§ **WHAT TO WORK ON**
Lines to return, exactly: from the line with "-338,26 +339,25 @@" to the line with "ALL_BLOCKS - A_FRONT)" in the entries below, both included.

§ **INPUT**
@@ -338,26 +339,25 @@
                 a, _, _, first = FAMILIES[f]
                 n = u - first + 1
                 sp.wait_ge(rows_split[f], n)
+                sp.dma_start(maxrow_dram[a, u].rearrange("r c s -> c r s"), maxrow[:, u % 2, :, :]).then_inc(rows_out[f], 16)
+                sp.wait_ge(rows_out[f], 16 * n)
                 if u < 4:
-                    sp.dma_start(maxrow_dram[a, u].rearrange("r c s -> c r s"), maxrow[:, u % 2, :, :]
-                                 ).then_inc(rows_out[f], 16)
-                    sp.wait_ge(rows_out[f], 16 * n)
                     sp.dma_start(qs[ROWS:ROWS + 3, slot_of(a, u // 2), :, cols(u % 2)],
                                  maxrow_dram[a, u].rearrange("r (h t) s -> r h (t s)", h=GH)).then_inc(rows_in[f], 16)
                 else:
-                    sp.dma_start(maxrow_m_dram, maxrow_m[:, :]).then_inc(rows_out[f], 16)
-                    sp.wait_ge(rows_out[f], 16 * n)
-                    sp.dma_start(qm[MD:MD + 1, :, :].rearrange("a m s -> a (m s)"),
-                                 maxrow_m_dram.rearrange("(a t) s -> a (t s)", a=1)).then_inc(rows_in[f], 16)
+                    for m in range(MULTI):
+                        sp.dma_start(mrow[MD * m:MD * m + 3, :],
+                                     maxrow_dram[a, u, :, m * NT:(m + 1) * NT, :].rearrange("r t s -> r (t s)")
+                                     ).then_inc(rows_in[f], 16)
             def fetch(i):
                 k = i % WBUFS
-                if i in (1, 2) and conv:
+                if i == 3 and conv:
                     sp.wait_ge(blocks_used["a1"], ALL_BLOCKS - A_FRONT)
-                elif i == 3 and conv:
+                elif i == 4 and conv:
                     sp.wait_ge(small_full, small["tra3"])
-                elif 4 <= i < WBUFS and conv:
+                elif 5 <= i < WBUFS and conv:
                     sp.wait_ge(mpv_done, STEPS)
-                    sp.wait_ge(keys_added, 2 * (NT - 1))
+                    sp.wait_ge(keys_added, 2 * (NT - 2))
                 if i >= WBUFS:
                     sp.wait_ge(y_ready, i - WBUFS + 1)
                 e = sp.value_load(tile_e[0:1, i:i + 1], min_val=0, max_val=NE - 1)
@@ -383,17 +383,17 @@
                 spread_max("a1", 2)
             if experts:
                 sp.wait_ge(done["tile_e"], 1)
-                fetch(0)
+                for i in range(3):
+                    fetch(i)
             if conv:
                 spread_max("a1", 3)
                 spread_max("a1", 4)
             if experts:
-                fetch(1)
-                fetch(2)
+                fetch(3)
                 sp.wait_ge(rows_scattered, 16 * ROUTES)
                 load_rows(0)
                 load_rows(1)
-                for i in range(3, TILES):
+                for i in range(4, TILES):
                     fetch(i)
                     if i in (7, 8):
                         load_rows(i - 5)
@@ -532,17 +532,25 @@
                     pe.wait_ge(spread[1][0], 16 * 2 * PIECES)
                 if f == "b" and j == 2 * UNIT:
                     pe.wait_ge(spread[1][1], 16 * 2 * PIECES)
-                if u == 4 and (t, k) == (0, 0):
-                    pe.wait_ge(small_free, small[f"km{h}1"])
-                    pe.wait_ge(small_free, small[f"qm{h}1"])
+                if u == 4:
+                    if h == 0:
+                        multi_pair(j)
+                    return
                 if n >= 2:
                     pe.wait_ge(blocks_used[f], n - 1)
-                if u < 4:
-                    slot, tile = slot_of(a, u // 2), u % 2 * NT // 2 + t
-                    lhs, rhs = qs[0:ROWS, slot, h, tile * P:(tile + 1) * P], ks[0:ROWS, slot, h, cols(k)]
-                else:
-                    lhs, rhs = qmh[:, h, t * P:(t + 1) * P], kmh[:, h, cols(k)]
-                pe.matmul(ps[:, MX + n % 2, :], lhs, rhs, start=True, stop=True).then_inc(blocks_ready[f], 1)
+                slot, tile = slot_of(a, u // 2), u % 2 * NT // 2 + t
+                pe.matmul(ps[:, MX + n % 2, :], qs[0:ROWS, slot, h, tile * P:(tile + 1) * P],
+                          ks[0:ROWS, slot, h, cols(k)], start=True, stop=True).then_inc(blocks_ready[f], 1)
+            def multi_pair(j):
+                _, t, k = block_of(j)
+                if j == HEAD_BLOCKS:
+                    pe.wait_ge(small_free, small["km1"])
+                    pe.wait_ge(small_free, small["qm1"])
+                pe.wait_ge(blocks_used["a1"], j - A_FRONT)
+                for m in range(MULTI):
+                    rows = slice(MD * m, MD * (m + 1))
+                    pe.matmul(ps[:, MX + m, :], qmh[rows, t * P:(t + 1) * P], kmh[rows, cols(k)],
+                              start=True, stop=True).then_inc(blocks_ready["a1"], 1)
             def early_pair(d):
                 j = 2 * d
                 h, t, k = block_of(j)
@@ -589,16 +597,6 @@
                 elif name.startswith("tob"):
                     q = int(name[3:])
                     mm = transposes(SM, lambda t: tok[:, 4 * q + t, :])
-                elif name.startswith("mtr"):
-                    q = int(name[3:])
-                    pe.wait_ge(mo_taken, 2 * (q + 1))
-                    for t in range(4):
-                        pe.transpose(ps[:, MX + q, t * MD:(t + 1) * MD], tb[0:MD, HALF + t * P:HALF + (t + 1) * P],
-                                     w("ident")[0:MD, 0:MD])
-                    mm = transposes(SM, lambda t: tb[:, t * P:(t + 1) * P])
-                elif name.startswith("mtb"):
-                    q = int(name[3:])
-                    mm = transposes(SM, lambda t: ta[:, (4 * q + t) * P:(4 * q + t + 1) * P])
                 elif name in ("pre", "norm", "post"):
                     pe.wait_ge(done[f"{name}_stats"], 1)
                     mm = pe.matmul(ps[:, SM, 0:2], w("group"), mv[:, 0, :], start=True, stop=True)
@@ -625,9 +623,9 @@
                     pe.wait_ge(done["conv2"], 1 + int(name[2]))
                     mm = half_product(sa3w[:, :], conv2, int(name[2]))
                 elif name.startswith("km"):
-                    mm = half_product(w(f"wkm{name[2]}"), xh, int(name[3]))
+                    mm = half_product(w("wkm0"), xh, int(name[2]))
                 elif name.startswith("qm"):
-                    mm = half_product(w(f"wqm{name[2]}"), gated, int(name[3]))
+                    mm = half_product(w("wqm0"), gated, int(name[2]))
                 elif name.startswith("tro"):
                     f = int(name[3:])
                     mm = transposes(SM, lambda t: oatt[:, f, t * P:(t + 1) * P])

...

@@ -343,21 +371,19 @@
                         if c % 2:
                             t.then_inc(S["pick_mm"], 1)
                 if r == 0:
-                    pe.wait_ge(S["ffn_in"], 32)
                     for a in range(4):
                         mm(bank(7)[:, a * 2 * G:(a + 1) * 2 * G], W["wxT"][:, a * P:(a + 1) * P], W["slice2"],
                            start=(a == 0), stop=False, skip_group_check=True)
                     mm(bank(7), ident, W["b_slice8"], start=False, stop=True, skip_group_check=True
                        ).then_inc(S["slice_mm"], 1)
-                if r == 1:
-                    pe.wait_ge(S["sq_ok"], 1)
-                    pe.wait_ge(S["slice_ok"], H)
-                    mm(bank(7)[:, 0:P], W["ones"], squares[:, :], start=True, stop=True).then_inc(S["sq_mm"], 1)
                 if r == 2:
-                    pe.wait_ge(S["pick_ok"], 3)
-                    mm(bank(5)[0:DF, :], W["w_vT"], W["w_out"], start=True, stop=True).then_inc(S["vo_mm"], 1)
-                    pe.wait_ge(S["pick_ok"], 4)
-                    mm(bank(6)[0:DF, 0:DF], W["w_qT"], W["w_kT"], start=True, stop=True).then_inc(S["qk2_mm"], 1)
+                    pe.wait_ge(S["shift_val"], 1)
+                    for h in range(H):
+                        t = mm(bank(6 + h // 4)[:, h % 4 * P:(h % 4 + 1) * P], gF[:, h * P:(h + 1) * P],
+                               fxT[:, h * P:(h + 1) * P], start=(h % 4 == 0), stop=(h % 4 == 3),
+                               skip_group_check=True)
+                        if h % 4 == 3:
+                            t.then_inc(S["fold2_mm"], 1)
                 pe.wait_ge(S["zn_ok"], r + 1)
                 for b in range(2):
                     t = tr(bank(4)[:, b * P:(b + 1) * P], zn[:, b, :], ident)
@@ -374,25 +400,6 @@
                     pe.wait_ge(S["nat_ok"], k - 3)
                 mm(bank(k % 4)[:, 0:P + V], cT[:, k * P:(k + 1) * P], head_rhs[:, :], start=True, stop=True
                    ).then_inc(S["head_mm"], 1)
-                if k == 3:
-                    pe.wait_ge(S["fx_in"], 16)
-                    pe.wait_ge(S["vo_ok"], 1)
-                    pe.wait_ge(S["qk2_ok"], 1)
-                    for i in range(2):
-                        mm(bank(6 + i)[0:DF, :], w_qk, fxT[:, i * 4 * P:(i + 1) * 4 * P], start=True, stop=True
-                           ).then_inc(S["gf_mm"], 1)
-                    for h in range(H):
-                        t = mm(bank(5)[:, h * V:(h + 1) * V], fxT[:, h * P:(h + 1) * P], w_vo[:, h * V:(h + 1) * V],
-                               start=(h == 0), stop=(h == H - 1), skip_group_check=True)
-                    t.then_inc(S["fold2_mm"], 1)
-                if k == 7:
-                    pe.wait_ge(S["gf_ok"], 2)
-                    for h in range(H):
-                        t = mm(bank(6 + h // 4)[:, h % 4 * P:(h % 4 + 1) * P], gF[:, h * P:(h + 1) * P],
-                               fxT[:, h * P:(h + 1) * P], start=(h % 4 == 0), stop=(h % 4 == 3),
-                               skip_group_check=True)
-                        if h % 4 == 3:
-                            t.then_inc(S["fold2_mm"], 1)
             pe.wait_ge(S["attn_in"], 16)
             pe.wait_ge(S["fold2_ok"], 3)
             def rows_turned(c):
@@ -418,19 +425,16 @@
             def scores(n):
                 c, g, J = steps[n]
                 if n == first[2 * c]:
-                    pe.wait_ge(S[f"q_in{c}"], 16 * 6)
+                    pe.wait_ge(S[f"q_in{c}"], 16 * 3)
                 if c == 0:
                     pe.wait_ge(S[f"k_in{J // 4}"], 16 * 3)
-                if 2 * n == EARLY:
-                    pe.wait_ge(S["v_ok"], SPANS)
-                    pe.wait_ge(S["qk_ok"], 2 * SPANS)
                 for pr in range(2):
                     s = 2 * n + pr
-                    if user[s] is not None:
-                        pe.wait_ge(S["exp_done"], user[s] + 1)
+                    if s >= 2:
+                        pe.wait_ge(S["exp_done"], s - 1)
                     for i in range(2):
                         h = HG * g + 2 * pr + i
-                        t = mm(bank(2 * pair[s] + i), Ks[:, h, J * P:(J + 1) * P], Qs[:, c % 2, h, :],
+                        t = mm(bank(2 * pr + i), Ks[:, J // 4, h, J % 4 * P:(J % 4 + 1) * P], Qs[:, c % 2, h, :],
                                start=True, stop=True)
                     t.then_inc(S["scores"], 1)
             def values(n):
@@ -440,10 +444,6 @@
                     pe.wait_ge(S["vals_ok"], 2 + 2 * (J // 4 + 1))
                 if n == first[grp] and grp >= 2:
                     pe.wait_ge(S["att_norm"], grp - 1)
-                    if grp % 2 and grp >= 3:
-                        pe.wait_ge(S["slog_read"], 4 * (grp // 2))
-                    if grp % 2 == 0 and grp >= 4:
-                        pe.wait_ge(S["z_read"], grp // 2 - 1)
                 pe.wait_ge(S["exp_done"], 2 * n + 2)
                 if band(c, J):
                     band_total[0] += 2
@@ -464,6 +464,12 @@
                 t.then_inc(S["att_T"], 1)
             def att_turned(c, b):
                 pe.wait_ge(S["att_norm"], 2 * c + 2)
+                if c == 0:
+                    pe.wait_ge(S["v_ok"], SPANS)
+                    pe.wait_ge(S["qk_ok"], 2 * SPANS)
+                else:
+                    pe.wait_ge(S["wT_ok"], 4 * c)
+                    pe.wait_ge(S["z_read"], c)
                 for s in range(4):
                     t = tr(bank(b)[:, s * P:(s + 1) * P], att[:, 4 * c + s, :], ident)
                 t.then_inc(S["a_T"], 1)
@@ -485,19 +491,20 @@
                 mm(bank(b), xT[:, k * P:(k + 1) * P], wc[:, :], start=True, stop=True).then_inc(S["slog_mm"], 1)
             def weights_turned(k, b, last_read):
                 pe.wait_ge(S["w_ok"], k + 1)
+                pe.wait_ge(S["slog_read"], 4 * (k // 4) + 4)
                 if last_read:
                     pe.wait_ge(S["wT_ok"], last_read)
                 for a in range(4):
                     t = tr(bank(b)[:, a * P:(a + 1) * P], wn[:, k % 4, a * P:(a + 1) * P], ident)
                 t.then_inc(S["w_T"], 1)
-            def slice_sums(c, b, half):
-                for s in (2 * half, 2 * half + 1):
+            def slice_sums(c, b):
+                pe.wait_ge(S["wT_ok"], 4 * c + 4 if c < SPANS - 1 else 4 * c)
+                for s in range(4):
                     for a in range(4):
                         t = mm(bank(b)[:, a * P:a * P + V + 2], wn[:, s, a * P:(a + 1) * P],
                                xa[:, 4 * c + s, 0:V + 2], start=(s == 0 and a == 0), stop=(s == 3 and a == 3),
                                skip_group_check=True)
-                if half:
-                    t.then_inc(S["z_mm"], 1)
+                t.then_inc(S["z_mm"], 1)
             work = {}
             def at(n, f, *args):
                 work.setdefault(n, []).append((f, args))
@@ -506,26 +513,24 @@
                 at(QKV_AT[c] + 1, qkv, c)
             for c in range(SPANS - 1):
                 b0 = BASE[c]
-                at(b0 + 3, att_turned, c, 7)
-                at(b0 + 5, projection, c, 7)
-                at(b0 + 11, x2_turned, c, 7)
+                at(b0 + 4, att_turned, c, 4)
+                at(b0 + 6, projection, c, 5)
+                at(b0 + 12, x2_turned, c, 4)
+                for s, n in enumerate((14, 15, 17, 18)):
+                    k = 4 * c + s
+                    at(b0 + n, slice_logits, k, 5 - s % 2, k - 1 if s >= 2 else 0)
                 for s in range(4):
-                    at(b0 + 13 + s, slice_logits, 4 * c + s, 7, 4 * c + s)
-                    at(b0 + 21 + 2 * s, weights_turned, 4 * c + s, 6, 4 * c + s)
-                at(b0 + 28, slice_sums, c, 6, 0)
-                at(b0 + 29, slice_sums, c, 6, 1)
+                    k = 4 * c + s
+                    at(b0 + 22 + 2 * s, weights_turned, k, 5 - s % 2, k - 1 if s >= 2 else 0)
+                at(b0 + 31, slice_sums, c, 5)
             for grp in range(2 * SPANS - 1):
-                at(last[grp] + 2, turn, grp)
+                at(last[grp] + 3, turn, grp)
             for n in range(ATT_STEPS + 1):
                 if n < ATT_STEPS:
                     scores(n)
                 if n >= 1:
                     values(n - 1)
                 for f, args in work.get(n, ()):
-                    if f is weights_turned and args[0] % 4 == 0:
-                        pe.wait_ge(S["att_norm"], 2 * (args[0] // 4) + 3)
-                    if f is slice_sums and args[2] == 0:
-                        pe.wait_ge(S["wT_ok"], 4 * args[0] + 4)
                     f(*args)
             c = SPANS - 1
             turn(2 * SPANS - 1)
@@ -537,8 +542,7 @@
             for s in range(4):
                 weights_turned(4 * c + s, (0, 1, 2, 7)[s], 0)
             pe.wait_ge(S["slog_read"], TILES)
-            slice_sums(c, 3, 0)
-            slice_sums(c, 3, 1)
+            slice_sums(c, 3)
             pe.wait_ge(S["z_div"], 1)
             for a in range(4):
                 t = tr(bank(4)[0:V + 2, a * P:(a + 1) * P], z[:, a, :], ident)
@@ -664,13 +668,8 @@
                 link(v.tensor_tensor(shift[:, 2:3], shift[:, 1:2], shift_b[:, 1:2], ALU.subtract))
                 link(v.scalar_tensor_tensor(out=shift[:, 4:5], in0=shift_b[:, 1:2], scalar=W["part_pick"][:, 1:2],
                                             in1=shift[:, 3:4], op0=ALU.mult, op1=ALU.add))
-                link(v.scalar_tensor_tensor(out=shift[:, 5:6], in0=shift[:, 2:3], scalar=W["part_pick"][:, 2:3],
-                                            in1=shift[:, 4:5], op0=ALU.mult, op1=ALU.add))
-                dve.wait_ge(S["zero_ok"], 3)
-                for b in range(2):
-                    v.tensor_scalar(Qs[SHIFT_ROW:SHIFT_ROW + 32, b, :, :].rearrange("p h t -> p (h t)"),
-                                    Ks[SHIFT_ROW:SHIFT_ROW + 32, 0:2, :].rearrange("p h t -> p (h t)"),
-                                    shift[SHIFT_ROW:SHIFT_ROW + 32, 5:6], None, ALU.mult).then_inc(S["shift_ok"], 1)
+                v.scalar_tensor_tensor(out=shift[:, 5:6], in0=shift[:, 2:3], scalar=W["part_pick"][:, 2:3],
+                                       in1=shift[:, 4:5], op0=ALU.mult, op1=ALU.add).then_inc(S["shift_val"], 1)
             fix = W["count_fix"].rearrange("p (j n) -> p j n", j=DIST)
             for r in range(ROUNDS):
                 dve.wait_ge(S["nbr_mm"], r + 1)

...

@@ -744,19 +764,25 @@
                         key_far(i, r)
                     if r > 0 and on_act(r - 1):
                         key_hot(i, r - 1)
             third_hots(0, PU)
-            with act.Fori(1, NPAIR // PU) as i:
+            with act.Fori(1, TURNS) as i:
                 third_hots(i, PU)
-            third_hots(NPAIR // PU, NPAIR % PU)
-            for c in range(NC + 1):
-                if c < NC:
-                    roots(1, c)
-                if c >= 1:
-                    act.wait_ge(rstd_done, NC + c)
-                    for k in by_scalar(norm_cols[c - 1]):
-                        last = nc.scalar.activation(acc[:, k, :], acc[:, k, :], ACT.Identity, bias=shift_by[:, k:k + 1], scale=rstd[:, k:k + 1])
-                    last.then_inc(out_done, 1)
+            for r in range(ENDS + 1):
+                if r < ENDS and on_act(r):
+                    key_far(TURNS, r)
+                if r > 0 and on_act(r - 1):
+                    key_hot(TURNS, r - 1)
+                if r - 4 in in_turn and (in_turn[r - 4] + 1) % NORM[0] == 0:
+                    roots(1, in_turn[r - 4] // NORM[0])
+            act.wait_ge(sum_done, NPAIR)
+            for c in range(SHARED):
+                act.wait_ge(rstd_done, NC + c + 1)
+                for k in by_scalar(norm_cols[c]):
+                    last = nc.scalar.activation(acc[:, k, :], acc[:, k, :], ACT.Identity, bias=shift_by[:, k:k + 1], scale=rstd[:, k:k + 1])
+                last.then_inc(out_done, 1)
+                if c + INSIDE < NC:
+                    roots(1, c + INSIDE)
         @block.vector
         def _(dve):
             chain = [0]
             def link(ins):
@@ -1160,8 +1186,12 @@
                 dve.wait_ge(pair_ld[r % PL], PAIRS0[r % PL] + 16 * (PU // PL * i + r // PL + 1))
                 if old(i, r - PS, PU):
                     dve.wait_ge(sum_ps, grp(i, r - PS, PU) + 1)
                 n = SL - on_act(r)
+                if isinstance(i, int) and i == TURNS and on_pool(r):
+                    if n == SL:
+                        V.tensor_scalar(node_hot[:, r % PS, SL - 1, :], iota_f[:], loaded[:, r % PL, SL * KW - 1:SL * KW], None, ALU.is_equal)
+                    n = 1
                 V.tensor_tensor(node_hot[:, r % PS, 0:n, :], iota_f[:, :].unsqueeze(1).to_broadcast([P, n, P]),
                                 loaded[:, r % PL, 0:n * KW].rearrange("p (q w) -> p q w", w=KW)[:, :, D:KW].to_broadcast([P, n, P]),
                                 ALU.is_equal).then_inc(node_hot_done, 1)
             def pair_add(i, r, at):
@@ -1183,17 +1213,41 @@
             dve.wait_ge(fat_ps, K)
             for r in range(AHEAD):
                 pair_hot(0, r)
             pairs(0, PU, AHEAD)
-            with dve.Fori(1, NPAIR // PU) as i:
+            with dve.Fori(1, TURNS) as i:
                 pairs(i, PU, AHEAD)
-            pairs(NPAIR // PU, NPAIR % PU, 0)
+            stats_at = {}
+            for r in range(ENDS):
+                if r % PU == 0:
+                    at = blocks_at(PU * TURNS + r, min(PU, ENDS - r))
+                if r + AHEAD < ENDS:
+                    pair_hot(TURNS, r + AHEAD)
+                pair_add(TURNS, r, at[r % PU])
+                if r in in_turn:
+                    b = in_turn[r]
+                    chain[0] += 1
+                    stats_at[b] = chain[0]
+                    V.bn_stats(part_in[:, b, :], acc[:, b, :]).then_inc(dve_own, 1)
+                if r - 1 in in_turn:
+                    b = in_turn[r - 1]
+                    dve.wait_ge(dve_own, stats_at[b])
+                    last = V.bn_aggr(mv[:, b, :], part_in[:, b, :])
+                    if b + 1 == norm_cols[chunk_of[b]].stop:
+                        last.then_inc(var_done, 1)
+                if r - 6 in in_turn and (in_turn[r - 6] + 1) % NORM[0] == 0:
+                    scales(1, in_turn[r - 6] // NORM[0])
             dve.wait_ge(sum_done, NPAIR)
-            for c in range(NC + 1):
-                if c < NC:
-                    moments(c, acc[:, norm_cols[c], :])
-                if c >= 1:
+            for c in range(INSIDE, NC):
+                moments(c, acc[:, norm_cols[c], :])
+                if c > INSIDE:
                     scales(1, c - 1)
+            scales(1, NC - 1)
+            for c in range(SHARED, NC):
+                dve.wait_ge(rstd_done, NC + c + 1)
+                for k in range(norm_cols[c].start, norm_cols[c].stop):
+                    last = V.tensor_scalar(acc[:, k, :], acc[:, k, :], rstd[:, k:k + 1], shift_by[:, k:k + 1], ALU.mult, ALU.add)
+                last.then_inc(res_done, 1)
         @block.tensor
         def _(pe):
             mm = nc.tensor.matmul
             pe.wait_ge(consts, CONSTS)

§ **WRITTEN ANSWER**
@@ -338,26 +339,25 @@
                 a, _, _, first = FAMILIES[f]
                 n = u - first + 1
                 sp.wait_ge(rows_split[f], n)
+                sp.dma_start(maxrow_dram[a, u].rearrange("r c s -> c r s"), maxrow[:, u % 2, :, :]).then_inc(rows_out[f], 16)
+                sp.wait_ge(rows_out[f], 16 * n)
                 if u < 4:
-                    sp.dma_start(maxrow_dram[a, u].rearrange("r c s -> c r s"), maxrow[:, u % 2, :, :]
-                                 ).then_inc(rows_out[f], 16)
-                    sp.wait_ge(rows_out[f], 16 * n)
                     sp.dma_start(qs[ROWS:ROWS + 3, slot_of(a, u // 2), :, cols(u % 2)],
                                  maxrow_dram[a, u].rearrange("r (h t) s -> r h (t s)", h=GH)).then_inc(rows_in[f], 16)
                 else:
-                    sp.dma_start(maxrow_m_dram, maxrow_m[:, :]).then_inc(rows_out[f], 16)
-                    sp.wait_ge(rows_out[f], 16 * n)
-                    sp.dma_start(qm[MD:MD + 1, :, :].rearrange("a m s -> a (m s)"),
-                                 maxrow_m_dram.rearrange("(a t) s -> a (t s)", a=1)).then_inc(rows_in[f], 16)
+                    for m in range(MULTI):
+                        sp.dma_start(mrow[MD * m:MD * m + 3, :],
+                                     maxrow_dram[a, u, :, m * NT:(m + 1) * NT, :].rearrange("r t s -> r (t s)")
+                                     ).then_inc(rows_in[f], 16)
             def fetch(i):
                 k = i % WBUFS
-                if i in (1, 2) and conv:
+                if i == 3 and conv:
                     sp.wait_ge(blocks_used["a1"], ALL_BLOCKS - A_FRONT)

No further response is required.